Однажды на набережной Фонтанки, по которой он обыкновенно ходил в дом Оленина, его нагнали три студента, из коих один, вероятно, не зная Крылова, почти поравнявшись с ним, громко сказал товарищу:
– Смотри, туча идет.
– И лягушки заквакали, – спокойно отвечал баснописец в тот же тон студенту»[13].
Разумеется, Крылов не только не искал успеха своими mots, но и владел остроумием иного рода, требующим и здравого смысла, и жизненной опытности, и подлинной глубины. Ограничимся одним примером.
«В столовой графини <С. В. Строгановой>, над самым обеденным столом, висело несколько люстр, украшенных довольно крупными хрустальными гранями, старинной работы. На гранях сих отсвечивал солнечный свет самыми разнообразными радужными цветами.
Во время обеда, в котором участвовал Иван Андреевич, посетители графини вели разговор о том, хорошо ли сделал император Петр Великий, что основал Петербург, и не станет ли город этот, при дальнейшем своем существовании, вопреки желанию своего основателя, подвигаться постройками далее вверх по реке Неве. Спор был довольно жаркий, и, разумеется, как всегда при споре, одни были одного мнения, а другие другого. Иван Андреевич все время молчал и усердно трудился над своей кулебякой. Графиня Софья Владимировна, как бы желая вовлечь его в разговор, выразила ему свое удивление о том, что такой важный предмет, как постройка Петербурга, подвергается с давнего времени столь разнообразным и многосторонним толкам.

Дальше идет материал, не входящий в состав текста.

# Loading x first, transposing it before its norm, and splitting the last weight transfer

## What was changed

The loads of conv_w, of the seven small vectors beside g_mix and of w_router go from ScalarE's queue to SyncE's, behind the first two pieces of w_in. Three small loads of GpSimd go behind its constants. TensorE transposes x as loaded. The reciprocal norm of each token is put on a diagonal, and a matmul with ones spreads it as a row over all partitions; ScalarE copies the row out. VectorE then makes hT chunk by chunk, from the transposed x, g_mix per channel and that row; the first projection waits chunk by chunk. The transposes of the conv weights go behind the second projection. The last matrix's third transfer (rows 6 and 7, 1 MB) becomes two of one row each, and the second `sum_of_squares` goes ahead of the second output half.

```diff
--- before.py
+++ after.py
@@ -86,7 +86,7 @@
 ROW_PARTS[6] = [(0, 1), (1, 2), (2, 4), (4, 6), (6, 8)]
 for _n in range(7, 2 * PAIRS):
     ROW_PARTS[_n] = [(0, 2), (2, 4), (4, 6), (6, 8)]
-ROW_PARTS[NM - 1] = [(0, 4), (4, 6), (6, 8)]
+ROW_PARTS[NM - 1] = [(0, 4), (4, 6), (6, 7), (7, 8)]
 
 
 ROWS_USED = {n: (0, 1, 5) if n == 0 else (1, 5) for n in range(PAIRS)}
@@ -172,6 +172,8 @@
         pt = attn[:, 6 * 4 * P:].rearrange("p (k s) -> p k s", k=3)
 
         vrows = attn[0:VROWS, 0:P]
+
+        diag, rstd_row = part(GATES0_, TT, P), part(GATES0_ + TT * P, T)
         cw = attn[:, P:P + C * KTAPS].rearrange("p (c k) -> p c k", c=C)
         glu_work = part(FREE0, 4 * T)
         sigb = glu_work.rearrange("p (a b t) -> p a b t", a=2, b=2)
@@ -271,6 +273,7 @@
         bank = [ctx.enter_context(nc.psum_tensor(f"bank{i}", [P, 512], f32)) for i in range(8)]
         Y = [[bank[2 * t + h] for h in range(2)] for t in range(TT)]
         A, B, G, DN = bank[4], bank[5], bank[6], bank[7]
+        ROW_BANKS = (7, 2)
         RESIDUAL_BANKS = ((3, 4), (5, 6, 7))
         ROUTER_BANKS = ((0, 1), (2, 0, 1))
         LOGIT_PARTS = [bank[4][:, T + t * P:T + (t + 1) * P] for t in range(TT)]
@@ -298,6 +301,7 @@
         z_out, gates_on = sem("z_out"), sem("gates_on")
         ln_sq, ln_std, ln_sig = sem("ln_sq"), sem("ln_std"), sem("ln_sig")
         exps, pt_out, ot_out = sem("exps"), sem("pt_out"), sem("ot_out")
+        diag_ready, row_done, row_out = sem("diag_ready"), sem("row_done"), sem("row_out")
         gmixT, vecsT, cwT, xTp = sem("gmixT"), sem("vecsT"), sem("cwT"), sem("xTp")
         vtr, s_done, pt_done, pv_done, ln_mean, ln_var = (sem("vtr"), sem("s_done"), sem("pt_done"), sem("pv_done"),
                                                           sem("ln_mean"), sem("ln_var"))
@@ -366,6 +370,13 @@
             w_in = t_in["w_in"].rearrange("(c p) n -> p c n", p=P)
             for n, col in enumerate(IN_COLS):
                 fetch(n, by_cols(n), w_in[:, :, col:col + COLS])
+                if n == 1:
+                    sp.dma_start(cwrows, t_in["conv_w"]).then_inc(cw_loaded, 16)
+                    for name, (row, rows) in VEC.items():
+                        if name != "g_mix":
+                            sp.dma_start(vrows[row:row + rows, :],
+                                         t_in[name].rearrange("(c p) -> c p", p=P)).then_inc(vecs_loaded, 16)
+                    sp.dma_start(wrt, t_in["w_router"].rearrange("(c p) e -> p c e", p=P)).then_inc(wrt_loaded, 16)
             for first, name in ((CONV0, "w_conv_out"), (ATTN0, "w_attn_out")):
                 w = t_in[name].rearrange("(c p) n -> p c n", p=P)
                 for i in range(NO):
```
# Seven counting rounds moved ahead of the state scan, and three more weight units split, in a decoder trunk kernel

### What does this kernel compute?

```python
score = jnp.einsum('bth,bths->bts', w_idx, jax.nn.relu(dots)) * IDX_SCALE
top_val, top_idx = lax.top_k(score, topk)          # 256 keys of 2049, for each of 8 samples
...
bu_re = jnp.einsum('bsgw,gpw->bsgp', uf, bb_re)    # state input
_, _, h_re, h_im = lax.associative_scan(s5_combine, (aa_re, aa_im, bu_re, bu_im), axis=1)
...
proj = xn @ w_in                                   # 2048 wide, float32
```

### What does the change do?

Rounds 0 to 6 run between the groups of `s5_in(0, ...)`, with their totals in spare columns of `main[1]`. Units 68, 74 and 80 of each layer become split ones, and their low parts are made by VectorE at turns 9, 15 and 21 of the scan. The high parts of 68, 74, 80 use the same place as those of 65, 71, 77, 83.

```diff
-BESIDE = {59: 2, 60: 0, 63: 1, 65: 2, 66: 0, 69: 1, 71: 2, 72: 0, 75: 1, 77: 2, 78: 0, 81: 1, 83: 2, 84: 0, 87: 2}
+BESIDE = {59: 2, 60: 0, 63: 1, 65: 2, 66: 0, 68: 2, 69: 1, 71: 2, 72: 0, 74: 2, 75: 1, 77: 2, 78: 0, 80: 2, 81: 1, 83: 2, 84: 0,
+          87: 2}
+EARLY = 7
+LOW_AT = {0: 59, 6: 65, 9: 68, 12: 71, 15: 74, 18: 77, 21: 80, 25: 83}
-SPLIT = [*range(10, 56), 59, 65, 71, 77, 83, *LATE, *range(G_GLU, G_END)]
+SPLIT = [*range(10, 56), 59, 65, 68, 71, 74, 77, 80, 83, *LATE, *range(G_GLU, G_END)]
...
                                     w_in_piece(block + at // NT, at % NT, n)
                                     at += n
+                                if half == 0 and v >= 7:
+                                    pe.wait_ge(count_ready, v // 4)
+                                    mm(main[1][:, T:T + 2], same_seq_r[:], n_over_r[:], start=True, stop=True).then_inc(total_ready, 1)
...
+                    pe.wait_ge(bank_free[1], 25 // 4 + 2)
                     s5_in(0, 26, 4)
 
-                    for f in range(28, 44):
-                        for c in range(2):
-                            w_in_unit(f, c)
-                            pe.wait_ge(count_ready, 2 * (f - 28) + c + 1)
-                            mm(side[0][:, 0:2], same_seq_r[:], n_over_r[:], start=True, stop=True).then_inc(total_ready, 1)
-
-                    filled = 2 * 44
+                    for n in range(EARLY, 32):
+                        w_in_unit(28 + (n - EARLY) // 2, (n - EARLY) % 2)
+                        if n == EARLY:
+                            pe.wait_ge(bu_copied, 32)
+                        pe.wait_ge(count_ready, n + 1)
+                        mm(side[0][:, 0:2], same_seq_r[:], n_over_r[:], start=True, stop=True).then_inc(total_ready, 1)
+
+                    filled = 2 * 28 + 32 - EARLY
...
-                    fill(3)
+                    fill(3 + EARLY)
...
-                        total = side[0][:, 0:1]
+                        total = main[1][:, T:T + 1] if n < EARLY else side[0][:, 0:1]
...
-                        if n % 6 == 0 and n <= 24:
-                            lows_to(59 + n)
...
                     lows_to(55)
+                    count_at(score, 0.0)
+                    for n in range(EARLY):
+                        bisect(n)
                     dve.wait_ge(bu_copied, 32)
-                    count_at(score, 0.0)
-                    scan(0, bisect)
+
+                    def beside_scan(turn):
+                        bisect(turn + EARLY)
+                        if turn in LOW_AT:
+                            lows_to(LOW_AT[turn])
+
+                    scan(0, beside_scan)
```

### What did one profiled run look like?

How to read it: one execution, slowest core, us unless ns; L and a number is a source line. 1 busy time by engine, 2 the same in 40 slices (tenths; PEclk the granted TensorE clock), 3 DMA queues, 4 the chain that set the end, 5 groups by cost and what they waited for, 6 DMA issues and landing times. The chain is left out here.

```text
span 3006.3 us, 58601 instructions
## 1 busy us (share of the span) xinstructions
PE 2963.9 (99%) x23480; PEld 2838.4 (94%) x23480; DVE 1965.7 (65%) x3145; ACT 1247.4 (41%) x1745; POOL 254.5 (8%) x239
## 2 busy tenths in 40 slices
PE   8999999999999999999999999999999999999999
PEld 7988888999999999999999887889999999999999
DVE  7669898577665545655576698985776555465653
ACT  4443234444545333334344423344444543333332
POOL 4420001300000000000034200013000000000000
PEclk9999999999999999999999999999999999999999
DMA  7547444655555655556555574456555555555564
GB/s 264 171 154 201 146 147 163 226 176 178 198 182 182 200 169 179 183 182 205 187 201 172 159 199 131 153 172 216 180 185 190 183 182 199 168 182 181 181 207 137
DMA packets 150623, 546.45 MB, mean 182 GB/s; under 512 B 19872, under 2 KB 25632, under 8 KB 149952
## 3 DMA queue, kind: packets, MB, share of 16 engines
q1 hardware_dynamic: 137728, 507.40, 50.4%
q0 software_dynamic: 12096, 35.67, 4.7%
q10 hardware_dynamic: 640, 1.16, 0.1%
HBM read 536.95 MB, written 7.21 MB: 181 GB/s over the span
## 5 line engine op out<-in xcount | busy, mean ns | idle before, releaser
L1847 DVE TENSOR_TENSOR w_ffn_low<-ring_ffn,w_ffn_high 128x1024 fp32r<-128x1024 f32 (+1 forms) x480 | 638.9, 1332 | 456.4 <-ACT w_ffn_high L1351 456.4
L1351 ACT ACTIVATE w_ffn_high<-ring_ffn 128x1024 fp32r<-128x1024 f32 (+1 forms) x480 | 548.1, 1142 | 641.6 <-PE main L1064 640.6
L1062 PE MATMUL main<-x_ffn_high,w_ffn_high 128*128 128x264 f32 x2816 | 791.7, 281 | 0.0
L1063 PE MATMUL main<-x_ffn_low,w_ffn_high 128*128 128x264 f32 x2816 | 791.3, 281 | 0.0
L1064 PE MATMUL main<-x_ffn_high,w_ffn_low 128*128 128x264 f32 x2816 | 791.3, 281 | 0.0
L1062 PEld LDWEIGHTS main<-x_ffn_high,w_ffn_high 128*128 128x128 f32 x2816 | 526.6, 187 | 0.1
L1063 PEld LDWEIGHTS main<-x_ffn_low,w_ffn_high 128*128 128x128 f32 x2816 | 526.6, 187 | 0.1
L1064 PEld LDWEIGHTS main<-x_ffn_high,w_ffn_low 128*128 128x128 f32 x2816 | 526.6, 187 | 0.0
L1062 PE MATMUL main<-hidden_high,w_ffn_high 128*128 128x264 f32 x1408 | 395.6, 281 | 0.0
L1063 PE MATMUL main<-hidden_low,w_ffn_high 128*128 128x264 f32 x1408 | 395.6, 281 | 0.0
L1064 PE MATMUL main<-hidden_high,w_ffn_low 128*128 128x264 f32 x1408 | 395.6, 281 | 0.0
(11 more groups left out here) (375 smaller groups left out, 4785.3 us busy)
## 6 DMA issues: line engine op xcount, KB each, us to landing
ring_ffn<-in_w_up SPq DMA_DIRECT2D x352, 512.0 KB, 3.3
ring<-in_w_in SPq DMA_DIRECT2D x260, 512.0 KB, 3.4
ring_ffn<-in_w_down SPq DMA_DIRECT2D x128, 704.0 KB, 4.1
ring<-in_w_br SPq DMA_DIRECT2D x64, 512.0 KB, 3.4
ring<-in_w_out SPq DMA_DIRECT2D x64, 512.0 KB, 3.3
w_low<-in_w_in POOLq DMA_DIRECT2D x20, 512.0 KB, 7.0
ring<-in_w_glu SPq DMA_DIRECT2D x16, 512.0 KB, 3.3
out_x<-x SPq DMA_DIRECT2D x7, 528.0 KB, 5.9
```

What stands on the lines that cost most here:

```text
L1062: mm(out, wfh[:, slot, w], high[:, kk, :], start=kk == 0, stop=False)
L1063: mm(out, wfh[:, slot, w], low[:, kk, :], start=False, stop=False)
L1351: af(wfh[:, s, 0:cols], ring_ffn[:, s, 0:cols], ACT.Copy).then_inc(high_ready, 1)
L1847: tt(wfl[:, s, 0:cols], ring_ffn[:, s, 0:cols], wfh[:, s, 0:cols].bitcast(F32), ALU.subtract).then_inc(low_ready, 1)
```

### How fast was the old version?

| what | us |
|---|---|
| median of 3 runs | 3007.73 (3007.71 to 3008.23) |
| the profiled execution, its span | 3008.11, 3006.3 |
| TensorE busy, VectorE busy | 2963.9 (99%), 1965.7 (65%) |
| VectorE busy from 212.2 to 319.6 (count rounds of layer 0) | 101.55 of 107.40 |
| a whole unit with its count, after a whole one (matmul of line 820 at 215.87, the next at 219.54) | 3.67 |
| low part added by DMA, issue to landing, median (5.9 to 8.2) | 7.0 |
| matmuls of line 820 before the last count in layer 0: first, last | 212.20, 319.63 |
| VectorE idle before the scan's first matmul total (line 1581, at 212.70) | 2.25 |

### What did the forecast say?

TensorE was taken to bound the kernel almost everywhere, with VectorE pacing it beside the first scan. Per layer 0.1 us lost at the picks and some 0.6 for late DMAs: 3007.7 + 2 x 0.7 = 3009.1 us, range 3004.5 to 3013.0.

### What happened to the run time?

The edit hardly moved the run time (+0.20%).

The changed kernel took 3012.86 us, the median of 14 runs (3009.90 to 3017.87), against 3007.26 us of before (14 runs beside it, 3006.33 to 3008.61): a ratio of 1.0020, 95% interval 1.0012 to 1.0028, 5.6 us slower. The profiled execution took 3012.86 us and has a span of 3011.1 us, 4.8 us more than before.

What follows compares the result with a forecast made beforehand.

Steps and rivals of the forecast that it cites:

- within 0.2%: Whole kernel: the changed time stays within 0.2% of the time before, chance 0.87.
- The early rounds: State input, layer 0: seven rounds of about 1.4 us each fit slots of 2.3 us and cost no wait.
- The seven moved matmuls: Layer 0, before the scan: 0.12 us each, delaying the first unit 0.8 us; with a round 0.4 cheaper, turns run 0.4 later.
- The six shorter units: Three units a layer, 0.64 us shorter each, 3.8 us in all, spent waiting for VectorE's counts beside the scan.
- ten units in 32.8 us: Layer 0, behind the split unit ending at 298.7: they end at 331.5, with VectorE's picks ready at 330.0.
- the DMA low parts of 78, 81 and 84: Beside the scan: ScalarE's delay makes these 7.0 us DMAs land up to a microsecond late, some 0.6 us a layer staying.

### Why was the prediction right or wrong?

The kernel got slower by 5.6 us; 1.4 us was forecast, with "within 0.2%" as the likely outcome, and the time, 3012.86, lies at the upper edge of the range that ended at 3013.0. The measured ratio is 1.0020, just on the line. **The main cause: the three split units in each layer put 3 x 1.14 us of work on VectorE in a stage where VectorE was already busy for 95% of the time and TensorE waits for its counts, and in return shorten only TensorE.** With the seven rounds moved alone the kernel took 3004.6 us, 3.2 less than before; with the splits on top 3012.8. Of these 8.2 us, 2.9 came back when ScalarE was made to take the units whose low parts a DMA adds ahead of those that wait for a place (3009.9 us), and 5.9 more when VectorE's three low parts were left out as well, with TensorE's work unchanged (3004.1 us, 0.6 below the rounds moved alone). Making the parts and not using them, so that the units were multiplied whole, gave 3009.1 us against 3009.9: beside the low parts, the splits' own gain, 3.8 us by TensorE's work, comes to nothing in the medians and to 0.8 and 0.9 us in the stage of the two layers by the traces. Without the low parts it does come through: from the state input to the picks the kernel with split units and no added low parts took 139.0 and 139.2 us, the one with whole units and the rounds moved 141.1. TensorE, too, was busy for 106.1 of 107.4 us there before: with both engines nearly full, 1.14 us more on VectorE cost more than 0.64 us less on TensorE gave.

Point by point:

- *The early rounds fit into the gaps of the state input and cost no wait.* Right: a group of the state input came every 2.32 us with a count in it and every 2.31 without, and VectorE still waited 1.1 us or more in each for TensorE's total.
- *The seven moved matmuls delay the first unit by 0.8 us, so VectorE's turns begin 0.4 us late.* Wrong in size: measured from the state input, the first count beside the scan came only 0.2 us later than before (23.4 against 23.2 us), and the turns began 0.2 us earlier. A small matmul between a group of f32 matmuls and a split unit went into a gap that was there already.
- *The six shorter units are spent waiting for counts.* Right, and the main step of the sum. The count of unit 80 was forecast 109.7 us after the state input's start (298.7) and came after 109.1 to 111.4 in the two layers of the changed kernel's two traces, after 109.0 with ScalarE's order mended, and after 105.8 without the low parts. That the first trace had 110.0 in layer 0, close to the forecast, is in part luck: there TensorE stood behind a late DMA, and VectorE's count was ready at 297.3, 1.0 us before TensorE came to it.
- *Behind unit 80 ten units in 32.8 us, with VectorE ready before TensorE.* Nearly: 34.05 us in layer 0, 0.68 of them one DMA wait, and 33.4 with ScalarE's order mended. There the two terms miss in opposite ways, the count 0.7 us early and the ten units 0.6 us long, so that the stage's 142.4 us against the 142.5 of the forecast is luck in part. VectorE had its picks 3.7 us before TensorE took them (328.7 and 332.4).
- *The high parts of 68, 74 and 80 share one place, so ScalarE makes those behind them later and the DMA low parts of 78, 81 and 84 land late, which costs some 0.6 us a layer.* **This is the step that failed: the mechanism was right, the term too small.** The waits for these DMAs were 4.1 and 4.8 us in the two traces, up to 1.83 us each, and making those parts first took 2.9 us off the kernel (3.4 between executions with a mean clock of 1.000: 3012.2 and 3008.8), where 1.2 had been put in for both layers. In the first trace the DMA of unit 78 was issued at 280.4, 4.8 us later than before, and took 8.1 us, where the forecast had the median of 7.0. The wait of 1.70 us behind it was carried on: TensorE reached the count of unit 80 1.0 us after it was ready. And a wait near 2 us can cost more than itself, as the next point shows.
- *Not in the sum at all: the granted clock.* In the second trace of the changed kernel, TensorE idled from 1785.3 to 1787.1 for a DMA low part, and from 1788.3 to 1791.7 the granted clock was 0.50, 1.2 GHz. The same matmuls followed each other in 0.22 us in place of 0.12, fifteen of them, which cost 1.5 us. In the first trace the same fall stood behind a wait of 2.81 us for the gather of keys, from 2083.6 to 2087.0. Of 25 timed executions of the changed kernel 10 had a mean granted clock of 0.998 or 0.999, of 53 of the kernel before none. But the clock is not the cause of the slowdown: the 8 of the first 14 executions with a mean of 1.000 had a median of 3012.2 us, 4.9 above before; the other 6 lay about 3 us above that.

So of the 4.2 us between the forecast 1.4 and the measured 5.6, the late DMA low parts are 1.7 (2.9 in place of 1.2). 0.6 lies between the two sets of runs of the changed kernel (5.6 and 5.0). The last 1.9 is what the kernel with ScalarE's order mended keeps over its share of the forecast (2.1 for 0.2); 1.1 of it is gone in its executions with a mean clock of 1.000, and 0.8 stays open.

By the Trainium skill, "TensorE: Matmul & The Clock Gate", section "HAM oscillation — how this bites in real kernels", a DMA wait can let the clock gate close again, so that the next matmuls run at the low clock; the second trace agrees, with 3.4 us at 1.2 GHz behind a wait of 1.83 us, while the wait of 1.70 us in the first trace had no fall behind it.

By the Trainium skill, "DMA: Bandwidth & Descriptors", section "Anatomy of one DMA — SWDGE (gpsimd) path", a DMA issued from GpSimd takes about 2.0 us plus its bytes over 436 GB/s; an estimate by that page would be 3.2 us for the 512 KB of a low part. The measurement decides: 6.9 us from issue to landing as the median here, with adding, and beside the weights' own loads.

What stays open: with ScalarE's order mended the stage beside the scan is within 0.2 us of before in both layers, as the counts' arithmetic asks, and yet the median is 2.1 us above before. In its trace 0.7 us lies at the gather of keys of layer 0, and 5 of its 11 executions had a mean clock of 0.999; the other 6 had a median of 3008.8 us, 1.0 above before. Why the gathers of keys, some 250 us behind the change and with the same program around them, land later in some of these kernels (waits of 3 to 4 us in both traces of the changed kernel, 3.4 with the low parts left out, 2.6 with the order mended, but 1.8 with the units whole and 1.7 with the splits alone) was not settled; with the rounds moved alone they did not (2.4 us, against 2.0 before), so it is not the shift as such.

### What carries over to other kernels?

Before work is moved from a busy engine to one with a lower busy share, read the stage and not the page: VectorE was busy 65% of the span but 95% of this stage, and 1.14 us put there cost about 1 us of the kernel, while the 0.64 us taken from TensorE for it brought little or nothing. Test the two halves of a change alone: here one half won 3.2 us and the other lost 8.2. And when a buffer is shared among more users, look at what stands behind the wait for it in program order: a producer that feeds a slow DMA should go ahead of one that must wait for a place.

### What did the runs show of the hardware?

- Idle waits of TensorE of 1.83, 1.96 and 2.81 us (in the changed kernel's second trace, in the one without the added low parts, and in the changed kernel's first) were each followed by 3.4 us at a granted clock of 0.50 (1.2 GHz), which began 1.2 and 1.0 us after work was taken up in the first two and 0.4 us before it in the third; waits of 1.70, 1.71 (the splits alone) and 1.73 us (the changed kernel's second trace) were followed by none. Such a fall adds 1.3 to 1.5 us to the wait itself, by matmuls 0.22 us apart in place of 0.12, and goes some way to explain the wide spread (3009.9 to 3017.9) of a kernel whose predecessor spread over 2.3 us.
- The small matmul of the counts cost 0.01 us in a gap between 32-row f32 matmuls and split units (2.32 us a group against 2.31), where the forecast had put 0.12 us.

“Ничего тут нет удивительного, – возразил совершенно спокойно Иван Андреевич, – и чтобы доказать вам, что я говорю истину, прошу вас, графиня, сказать, какого цвета вам кажется вот эта грань”, – спросил он, указывая на одну из граней люстры, висевшей над столом. “Оранжевого”, – отвечала графиня. “А вам?” – спросил Иван Андреевич гостя, сидевшего с левой стороны графини. “Зеленоватый”, – отвечал последний. “А вам?” – продолжал Иван Андреевич, указывая на гостя, сидевшего направо от графини. “Фиолетовый”. – “А мне, – заключил он, – синий”. Все умолкли. Удивление выразилось на лицах гостей, потом все засмеялись. “Все зависит от того, – сказал Иван Андреевич, принимаясь снова за кулебяку, – что все мы хотя и смотрим на один и тот же предмет, да глядим-то с разных сторон”.
После сего разговор о Петербурге не продолжался»[14].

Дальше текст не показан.